B. Procedural Background

Ornelas sued Trooper Lovewell in the United States District Court for the District of Kansas, alleging that Trooper Lovewell had violated his Fourth Amendment right against unreasonable seizure by using excessive force. 2 The district court granted Trooper Lovewell’s motion for summary judgment, concluding that *721 Trooper Lovewell was entitled to qualified immunity because Ornelas had not shown a violation of a constitutional right and, even if he had, he could not prove that Trooper Lovewell had violated a clearly established constitutional right. Ornelas now appeals this ruling.

DISCUSSION

We review de novo a district court’s grant of summary judgment on the basis of qualified immunity. Puller v. Baca, 781 F.3d 1190, 1196 (10th Cir.2015). As in traditional summary judgment, we view the evidence in the light most favorable to the non-moving party. Cortez v. McCauley, 478 F.3d 1108, 1115 (10th Cir.2007) (en banc). But “[bjecause of the underlying purposes of qualified immunity, we review summary judgment orders deciding qualified immunity questions differently from other summary judgment decisions.” Id. at 1114 (quoting Medina v. Cram, 252 F.3d 1124, 1128 (10th Cir.2001)) (internal quotation marks omitted). "When a defendant asserts qualified immunity, the onus is on the plaintiff to demonstrate “(1) that the official violated a statutory or constitutional right, and (2) that the right was ‘clearly established’ at the time of the challenged conduct.” Ashcroft v. al-Kidd, 563 U.S. 731, 131 S.Ct. 2074, 2080, 179 L.Ed.2d 1149 (2011). "When reviewing a summary judgment order, the Supreme Court has counseled that we may decide “which of the two prongs of the qualified immunity analysis should be addressed first in light of the circumstances in the particular case at hand.” Pearson v. Callahan, 555 U.S. 223, 236, 129 S.Ct. 808, 172 L.Ed.2d 565 (2009).
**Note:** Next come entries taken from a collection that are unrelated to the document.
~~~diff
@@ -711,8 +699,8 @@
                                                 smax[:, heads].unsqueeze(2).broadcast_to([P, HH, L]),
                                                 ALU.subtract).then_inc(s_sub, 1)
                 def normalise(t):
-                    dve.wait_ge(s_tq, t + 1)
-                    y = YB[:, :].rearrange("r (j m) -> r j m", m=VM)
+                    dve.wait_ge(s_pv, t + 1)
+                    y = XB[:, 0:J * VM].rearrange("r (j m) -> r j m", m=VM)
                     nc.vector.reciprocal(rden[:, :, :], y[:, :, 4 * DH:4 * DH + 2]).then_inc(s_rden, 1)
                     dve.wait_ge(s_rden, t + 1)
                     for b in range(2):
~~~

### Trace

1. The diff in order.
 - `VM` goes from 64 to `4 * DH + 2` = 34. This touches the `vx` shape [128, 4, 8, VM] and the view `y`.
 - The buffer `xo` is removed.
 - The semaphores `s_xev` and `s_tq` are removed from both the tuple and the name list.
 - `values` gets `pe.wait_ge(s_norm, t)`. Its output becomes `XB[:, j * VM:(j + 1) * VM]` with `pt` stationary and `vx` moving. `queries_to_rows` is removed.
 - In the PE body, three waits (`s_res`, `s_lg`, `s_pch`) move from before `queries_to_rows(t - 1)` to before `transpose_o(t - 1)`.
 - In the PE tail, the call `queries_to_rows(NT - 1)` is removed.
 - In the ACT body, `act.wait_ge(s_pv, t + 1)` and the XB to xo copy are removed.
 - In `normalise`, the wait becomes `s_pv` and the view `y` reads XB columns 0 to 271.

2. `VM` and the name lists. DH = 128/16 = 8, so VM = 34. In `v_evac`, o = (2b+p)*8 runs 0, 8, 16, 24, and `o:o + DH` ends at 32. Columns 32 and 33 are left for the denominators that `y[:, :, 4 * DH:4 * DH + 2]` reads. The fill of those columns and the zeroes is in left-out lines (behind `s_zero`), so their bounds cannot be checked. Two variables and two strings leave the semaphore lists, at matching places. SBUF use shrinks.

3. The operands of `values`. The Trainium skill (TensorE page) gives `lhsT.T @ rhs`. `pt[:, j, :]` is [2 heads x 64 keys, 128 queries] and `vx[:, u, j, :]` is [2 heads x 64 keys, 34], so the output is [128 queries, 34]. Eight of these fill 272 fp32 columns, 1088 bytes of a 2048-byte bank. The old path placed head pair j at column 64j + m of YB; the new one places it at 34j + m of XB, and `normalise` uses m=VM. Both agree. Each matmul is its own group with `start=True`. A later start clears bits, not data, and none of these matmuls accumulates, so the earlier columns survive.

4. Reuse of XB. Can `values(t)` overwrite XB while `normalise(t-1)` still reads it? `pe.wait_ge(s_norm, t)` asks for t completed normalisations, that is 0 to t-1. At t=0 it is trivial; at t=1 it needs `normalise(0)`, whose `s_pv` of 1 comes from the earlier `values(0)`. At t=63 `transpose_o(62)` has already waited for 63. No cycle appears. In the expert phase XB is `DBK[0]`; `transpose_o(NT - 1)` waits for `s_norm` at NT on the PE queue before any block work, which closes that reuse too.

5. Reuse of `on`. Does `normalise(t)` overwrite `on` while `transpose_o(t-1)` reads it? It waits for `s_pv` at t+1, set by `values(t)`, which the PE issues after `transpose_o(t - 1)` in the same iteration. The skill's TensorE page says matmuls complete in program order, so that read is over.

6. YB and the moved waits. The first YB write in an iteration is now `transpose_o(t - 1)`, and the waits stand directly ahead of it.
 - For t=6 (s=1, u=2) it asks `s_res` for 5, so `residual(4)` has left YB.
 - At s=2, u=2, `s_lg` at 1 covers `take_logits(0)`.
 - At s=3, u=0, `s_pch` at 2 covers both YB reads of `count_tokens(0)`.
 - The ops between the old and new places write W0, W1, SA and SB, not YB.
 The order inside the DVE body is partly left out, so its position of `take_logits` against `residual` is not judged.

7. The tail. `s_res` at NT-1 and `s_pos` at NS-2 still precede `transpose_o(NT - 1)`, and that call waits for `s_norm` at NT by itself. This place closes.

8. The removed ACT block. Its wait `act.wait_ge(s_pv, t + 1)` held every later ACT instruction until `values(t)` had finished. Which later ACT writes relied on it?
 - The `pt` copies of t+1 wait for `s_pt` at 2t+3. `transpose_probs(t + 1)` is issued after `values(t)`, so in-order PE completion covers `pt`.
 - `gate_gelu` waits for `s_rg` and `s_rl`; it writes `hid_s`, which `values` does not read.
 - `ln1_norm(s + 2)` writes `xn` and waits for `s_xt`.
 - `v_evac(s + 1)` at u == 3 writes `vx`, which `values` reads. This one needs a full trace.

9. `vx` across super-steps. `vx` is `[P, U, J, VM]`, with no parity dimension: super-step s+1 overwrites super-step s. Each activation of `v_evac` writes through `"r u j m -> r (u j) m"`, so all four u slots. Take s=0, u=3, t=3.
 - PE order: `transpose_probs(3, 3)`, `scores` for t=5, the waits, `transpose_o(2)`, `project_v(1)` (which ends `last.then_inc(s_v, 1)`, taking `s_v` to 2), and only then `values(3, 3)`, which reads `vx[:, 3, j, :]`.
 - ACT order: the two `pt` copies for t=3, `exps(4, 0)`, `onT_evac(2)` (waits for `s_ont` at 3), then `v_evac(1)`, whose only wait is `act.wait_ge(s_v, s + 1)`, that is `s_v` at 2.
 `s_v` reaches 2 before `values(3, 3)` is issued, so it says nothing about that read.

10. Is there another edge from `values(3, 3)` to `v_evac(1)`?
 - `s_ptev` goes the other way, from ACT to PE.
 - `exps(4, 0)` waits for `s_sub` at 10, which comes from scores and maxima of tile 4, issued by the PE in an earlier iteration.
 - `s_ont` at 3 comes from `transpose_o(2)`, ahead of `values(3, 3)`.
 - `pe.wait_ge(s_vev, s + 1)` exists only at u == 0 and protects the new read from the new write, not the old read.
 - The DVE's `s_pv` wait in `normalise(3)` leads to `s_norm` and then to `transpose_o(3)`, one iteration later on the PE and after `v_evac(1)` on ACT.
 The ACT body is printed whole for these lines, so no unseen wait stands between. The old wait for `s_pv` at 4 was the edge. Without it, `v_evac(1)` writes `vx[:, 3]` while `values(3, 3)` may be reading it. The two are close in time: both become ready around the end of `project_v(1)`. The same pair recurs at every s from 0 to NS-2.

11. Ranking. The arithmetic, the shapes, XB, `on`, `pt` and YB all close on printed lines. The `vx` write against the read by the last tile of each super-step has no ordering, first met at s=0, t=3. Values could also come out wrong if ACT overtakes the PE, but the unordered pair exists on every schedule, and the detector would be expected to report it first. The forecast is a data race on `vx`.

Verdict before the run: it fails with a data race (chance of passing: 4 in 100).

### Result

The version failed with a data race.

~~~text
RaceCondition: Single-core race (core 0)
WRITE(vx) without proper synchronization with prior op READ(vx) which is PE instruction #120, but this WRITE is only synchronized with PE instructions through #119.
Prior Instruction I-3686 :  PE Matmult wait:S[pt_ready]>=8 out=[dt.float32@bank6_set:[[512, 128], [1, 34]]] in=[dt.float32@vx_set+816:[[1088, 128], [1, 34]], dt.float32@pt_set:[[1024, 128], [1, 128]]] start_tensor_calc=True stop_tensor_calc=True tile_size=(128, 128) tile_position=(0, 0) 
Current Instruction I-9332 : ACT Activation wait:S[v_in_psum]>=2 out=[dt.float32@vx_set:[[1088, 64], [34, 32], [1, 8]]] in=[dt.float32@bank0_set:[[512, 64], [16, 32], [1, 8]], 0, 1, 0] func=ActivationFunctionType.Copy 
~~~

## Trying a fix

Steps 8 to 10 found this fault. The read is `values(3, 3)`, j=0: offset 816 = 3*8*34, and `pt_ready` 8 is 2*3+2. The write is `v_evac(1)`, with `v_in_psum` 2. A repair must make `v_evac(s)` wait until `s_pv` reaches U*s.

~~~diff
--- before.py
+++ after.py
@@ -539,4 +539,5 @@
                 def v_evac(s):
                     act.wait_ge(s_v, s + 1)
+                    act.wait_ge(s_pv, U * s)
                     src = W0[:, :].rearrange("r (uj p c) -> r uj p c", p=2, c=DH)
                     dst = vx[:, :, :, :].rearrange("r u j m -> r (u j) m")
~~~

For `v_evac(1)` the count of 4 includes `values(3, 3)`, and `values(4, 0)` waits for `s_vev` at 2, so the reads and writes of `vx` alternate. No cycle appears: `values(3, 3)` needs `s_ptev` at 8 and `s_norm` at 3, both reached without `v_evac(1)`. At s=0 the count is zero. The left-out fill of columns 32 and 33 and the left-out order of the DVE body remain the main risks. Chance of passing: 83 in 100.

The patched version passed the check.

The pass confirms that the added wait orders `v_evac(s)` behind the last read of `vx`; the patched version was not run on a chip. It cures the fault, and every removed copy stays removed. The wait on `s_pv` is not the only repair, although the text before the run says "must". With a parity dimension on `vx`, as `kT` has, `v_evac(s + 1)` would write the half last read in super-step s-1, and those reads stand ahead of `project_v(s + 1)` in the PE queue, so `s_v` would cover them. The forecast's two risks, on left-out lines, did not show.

Given the freedom to make this choice, we will first examine what makes a right clearly established. To demonstrate the infringement of a clearly established right, Ornelas must either direct us to “an on-point Supreme Court or published Tenth Circuit decision” or demonstrate that “the clearly established weight of authority from other courts [has] found the law to be as [he] maintains.” Quinn, 780 F.3d at 1005 (quoting Weise v. Casper, 593 F.3d 1163, 1167 (10th Cir.2010)) (internal quotation marks omitted). The case or cases must then allow us to conclude that “every ‘reasonable official would have understood that what he [was] doing violate[d] [a clearly established] right.’” Ashcroft, 131 S.Ct. at 2083 (quoting Anderson v. Creighton, 483 U.S. 635, 640, 107 S.Ct. 3034, 97 L.Ed.2d 523 (1987)). The facts of the case or cases need not be exactly the same as Ornelas’s.